A China é um assunto que está na ordem do dia. Seja por motivos econômicos, políticos e agora, pelo fato de ter sido o epicentro da pandemia do coronavírus, muito embora o governo chinês tenha informações a respeito de uma possível origem norte-americana do covid-19. Mas essa é uma outra questão. O que pretendemos aqui é recomendar ao nosso leitor, nestes tempos de quarentena, um livro que pode se tornar um excelente ponto de partida para entendermos o enigma chinês: "O que a China pensa?" Escrito por Mark Leonard, diretor-executivo do Conselho Europeu de Relações Internacionais e que passou uma temporada no país asiático, como visitante da Academia Chinesa de Ciências Sociais, além de ter escrito artigos e matérias sobre o tema em várias publicações, como no jornal The Guardian e na revista The Economist.

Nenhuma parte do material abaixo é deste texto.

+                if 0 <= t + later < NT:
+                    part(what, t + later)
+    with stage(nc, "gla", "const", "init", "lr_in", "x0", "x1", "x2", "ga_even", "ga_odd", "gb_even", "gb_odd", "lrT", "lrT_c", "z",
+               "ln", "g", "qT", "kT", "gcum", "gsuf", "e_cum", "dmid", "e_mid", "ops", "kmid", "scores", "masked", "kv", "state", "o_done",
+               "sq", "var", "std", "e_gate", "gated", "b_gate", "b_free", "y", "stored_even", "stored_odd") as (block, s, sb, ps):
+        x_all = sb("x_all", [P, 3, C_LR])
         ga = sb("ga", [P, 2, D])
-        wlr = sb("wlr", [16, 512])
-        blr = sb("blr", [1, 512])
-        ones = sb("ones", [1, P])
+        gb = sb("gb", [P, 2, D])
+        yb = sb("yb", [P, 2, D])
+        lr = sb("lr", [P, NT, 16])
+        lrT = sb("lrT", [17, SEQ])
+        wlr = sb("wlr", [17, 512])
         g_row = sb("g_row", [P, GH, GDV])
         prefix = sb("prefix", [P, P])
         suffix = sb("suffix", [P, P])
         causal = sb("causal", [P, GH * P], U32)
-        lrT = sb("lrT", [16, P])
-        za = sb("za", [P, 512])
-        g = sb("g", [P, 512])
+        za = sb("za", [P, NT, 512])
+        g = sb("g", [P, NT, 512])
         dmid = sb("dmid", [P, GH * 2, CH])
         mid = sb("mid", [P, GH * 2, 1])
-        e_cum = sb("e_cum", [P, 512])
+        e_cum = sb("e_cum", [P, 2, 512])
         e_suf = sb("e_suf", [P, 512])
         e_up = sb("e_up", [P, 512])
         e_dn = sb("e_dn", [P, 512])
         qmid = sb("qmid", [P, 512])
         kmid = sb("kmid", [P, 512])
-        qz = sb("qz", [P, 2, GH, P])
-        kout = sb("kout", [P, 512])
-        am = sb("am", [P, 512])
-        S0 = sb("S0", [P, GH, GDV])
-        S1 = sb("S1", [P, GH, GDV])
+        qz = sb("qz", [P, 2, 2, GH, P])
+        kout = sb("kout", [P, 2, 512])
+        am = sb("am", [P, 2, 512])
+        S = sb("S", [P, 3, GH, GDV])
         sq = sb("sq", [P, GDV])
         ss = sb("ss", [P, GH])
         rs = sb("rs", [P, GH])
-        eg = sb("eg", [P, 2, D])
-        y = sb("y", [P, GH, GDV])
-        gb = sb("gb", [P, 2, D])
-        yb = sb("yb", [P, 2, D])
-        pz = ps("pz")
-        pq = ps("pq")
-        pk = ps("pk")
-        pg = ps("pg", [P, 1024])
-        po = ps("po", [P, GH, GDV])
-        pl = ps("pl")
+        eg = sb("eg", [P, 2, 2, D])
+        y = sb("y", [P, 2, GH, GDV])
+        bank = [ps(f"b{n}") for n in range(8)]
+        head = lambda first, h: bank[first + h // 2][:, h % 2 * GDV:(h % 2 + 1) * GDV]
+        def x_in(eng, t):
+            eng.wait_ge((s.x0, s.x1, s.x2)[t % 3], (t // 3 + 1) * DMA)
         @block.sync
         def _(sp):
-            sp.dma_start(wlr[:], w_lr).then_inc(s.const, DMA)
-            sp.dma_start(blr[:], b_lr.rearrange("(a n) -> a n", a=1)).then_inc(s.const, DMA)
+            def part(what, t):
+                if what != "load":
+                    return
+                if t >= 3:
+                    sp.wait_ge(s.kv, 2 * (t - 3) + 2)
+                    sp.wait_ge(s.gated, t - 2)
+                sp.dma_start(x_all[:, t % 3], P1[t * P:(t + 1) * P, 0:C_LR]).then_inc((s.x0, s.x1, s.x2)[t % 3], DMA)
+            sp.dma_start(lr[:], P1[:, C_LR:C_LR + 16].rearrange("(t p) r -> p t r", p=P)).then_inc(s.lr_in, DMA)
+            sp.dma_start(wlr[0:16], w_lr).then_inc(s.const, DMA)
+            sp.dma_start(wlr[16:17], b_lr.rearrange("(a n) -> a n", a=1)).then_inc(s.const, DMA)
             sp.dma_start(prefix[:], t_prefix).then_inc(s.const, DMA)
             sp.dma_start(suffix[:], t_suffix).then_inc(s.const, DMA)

Decifrar o milagre econômico chinês não é muito fácil e requer uma perspectiva histórica que o livro, dentro de seus limites, procura atender levando-se em consideração o foco proposto. Mas lembremos mais uma vez, essa obra é um ponto de partida e não de chegada. Conhecer a respeito das cabeças pensantes da China, como propõe o autor, também é fundamental para que possamos vislumbrar os passos da economia que mais cresce no planeta.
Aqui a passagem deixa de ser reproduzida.